### Exercise
Show, in full, each line of the data that contains "landing".

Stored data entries
[Start of Attachment]

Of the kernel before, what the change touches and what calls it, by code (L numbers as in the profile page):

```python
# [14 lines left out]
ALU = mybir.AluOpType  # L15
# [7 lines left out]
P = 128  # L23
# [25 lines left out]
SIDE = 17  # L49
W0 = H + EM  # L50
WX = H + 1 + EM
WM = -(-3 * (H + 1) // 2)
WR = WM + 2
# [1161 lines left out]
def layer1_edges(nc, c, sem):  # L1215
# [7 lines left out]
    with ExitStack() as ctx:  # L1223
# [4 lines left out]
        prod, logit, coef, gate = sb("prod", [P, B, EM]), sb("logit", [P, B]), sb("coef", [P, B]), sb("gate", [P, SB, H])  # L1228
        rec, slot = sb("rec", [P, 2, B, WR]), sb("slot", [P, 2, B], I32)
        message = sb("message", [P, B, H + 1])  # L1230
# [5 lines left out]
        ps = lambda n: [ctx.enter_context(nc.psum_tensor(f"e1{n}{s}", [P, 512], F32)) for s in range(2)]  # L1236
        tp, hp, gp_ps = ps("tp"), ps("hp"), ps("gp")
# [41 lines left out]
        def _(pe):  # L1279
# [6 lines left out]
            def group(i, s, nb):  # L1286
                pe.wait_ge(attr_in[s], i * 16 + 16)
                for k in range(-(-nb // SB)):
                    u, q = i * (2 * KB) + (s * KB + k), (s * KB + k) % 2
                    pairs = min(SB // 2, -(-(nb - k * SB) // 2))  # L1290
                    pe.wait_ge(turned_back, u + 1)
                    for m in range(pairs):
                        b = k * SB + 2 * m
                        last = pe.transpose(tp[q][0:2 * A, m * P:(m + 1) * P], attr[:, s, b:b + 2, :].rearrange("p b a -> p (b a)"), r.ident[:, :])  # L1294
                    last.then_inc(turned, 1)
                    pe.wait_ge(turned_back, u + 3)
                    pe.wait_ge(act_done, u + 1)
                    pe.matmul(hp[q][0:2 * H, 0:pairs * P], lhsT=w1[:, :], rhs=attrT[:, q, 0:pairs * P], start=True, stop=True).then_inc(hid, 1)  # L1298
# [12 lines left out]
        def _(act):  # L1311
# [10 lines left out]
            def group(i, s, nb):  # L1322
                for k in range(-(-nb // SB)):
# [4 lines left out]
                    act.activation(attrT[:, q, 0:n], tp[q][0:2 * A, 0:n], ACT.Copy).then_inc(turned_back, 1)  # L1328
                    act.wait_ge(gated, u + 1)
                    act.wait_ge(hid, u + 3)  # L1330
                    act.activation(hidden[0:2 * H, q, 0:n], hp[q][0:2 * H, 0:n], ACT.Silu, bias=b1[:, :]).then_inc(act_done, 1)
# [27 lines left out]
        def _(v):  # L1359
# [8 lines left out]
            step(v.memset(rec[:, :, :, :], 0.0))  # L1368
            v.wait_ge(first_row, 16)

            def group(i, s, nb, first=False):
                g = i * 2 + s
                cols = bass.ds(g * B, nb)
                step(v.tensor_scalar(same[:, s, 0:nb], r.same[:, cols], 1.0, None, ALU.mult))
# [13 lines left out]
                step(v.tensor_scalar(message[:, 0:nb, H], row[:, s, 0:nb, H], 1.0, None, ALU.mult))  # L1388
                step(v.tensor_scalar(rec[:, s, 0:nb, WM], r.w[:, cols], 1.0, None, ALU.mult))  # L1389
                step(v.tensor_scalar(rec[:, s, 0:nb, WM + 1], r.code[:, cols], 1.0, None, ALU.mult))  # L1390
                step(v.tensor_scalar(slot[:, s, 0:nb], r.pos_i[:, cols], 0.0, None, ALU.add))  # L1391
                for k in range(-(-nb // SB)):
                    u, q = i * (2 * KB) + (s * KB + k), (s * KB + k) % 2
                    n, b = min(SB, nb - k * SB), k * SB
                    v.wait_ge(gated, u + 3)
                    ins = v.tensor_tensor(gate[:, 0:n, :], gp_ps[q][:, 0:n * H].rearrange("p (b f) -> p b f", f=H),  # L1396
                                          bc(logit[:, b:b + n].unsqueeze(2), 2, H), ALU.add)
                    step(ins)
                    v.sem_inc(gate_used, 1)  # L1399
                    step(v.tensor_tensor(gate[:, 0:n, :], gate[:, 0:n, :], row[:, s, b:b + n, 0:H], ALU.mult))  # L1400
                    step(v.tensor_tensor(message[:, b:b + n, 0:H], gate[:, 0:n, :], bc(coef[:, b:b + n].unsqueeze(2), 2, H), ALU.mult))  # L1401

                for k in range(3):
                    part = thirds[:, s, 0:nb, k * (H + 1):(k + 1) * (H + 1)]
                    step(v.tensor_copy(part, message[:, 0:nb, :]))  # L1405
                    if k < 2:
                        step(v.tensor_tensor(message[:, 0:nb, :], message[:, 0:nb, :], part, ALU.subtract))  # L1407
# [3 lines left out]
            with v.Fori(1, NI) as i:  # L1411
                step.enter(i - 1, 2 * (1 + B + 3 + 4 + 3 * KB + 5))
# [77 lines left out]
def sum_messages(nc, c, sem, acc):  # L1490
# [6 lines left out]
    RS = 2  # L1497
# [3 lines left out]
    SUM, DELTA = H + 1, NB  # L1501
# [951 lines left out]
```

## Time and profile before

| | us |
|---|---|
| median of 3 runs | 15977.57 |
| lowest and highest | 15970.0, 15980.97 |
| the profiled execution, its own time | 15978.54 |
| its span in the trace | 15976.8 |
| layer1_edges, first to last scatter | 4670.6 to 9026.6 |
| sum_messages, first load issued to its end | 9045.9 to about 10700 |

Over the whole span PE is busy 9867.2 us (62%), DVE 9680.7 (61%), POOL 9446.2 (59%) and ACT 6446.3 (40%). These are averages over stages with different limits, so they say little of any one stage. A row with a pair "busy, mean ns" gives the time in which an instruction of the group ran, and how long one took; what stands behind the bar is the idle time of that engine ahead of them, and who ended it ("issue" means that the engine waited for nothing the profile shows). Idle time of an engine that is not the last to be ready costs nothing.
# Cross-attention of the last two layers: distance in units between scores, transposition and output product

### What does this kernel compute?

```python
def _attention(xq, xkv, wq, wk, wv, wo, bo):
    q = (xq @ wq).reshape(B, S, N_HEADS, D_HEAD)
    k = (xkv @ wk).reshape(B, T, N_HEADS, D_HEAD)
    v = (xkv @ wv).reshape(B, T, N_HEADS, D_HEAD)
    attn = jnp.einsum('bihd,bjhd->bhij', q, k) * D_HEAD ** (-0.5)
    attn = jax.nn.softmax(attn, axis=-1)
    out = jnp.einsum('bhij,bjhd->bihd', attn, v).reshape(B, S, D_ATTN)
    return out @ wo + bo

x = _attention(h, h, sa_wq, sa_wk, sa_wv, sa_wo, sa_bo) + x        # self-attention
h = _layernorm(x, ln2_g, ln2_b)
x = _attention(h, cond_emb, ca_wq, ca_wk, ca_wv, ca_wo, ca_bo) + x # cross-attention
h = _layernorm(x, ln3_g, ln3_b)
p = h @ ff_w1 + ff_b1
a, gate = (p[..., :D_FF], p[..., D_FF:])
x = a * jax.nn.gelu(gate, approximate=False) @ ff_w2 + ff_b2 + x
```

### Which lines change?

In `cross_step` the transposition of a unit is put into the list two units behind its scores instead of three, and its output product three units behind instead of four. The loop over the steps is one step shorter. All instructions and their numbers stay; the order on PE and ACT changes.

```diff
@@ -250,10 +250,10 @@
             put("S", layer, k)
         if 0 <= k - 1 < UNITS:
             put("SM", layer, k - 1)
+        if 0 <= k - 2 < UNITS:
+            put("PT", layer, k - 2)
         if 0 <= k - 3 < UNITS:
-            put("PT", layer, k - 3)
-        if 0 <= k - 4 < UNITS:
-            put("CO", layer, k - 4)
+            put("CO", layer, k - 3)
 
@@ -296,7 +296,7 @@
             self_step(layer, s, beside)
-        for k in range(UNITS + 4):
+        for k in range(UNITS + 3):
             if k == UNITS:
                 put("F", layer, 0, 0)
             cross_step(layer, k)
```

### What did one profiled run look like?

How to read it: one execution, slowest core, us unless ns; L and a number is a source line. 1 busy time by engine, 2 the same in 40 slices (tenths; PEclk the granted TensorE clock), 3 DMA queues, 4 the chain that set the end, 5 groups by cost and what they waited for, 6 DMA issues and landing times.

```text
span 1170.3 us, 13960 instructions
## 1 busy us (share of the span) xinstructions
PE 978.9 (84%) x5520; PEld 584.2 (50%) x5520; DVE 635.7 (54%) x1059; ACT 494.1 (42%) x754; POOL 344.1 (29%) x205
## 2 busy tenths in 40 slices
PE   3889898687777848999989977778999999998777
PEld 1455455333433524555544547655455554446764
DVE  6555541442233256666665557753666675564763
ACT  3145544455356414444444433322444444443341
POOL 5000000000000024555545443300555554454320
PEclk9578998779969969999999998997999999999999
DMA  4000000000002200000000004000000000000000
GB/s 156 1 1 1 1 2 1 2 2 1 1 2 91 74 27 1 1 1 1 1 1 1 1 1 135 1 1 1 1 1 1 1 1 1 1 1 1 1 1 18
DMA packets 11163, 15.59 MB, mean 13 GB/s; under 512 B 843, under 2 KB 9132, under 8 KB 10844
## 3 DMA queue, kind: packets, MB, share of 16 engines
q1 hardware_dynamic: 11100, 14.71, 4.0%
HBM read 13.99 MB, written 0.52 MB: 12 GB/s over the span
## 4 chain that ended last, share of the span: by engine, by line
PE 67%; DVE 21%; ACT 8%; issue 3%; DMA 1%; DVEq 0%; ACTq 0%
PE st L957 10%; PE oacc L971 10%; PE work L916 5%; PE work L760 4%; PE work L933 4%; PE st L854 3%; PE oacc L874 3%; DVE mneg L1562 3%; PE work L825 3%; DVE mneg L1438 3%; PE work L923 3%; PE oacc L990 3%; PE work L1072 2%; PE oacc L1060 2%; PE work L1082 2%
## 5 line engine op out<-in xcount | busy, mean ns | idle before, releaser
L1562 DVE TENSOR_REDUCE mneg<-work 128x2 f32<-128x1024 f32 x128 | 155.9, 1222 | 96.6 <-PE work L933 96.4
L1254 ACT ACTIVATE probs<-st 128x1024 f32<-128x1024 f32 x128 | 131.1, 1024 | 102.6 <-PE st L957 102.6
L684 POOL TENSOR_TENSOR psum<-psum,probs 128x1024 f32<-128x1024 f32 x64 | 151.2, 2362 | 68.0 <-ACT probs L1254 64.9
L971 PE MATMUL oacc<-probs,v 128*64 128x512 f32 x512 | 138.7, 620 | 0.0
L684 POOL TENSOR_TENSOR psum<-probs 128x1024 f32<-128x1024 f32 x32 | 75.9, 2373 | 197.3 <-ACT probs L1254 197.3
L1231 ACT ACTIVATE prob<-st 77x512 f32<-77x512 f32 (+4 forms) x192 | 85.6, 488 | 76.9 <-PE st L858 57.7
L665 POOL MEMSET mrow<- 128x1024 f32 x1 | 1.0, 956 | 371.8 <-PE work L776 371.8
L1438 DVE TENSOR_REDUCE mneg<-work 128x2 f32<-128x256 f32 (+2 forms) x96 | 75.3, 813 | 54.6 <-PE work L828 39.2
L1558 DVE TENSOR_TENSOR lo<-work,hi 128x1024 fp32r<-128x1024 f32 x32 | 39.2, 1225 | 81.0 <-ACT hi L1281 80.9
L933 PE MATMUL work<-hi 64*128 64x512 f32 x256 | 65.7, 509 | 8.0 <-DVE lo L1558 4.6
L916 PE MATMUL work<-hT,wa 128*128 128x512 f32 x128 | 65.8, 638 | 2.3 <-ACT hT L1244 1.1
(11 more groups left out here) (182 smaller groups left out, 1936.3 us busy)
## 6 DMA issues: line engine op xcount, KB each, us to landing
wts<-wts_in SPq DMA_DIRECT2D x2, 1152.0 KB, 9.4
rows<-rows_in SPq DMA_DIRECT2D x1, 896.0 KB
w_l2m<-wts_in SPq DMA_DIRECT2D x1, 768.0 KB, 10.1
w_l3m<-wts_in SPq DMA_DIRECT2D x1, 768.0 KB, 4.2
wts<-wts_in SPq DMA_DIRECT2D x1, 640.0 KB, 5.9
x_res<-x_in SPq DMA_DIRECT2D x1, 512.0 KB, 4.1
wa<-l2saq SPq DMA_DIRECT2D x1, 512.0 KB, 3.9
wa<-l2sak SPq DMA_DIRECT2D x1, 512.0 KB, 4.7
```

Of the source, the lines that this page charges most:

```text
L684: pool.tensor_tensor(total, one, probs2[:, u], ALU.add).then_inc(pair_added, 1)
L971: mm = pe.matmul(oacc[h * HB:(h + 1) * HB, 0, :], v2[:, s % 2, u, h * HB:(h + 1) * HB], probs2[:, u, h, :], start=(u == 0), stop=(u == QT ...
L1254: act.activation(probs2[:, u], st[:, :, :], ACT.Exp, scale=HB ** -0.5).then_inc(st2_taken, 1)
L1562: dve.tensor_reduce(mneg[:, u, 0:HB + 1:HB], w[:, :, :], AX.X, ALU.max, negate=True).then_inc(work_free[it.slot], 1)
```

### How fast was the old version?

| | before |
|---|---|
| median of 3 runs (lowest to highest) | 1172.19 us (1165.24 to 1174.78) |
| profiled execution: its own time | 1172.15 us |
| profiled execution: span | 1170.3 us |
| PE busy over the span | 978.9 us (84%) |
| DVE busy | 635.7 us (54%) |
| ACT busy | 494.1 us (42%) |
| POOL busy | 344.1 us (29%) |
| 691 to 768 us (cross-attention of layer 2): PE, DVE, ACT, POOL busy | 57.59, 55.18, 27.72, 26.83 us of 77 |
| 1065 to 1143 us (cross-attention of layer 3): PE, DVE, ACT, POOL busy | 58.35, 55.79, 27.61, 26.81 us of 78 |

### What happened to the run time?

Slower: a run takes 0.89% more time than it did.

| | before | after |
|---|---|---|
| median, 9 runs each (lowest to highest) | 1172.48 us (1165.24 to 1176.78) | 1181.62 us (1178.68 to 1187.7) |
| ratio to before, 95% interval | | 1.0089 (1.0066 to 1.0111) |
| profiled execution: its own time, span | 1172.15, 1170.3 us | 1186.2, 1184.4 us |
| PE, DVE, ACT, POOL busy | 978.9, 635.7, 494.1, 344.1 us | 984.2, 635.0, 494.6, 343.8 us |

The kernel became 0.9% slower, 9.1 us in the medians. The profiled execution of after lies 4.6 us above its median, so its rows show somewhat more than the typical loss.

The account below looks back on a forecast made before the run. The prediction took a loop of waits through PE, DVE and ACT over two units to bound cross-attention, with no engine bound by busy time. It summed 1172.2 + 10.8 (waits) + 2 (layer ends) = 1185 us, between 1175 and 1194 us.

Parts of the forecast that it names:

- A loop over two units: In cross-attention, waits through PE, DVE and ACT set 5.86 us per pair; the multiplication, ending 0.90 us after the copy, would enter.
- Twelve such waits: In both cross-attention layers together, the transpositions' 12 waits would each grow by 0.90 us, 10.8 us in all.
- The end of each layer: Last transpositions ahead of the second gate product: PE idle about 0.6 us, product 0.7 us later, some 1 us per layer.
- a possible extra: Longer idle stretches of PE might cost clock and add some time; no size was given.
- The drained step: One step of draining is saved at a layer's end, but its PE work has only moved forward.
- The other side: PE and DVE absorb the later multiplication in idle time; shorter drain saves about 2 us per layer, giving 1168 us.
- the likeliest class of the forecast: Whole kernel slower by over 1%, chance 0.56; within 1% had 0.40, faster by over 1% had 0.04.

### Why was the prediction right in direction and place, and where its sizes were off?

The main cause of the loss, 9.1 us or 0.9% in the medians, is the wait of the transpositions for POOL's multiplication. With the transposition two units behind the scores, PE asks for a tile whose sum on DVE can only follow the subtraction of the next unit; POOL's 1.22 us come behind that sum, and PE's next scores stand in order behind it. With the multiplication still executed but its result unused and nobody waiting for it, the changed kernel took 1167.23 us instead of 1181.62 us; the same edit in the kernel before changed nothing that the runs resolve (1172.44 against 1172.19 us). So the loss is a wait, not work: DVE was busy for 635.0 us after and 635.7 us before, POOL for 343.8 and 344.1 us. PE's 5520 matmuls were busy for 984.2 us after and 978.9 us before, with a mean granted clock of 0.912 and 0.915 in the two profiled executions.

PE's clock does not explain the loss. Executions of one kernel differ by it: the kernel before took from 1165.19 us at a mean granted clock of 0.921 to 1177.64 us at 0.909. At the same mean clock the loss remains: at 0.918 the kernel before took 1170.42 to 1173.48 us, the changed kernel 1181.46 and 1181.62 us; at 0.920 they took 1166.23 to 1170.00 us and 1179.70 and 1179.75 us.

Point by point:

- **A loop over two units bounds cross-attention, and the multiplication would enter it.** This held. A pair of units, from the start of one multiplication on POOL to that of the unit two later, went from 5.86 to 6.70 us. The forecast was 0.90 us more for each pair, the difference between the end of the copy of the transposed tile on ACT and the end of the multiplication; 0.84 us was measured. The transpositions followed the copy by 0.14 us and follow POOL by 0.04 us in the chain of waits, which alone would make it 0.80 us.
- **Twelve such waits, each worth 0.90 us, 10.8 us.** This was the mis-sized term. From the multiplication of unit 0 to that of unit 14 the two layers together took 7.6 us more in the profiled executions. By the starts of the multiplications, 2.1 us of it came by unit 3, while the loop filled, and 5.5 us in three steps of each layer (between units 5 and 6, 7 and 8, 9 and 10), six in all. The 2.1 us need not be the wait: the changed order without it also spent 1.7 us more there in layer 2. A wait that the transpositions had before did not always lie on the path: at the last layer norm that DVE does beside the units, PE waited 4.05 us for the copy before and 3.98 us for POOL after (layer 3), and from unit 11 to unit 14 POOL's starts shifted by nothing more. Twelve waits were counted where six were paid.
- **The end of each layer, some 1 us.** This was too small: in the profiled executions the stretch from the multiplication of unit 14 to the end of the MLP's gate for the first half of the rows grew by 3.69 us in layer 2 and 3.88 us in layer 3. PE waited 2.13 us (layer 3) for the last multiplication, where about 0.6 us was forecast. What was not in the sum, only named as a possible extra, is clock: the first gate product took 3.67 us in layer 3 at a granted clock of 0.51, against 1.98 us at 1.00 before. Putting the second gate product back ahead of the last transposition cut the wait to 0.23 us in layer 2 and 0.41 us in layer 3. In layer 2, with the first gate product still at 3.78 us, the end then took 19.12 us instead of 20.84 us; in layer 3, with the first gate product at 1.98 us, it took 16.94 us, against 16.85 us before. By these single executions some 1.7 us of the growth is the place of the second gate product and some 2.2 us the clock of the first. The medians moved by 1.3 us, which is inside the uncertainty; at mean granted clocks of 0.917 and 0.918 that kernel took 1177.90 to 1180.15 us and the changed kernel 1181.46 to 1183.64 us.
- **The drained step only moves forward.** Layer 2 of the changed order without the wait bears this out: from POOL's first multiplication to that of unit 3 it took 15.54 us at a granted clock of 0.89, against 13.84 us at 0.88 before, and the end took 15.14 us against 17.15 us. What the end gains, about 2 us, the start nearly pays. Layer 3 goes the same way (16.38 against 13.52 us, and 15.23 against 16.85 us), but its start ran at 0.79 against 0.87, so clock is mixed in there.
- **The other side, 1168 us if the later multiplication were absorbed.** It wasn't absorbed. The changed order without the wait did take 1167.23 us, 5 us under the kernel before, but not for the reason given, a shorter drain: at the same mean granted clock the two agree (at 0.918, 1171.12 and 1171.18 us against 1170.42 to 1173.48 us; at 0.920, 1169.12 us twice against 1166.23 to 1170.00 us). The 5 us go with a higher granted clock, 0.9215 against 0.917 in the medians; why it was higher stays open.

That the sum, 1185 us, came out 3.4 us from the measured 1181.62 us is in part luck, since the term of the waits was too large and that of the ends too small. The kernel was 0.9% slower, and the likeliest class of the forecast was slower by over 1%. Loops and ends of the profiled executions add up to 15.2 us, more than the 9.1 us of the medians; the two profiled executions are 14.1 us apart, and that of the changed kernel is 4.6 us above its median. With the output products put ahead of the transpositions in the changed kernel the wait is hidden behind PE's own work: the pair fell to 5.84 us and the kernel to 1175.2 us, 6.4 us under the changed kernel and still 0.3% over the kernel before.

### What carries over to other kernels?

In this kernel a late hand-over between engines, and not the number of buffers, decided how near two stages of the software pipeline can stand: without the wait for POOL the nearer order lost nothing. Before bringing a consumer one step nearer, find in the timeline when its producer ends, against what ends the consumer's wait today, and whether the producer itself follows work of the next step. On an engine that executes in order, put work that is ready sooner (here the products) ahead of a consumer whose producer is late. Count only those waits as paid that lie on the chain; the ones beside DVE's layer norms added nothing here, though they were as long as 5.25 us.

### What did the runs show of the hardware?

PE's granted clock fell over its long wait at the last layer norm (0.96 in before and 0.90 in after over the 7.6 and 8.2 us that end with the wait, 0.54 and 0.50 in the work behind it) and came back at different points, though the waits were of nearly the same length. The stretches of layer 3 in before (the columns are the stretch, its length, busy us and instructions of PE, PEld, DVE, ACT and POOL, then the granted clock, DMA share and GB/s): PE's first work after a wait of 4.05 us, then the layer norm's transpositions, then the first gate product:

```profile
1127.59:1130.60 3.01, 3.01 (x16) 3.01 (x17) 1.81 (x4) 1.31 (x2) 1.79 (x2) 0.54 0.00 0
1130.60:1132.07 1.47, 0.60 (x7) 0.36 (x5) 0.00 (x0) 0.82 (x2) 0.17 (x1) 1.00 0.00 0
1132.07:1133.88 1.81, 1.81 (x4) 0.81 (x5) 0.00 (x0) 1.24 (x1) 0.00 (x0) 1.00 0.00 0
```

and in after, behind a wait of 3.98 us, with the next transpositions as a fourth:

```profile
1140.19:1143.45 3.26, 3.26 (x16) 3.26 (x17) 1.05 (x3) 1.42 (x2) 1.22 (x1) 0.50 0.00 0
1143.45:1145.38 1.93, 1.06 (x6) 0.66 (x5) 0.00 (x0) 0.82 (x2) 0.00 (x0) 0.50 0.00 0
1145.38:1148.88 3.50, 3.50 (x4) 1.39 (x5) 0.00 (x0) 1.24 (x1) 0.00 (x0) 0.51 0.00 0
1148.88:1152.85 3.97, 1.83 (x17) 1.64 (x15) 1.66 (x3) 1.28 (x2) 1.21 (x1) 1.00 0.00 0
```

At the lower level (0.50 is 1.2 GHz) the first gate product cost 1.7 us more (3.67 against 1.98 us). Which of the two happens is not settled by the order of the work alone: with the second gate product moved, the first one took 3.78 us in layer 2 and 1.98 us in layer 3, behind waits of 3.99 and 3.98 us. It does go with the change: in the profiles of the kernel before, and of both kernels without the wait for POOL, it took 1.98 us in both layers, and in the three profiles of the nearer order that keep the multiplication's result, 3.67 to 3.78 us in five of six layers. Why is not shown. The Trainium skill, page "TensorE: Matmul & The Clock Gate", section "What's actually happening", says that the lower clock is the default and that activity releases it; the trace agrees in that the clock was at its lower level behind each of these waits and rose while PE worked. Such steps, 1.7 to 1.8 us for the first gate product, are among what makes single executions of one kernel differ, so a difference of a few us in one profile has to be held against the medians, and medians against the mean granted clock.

[End of Attachment]

### Task output
How to read it: one execution, slowest core, us unless ns; L and a number is a source line. 1 busy time by engine, 2 the same in 40 slices (tenths; PEclk the granted TensorE clock), 3 DMA queues, 4 the chain that set the end, 5 groups by cost and what they waited for, 6 DMA issues and landing times.
## 6 DMA issues: line engine op xcount, KB each, us to landing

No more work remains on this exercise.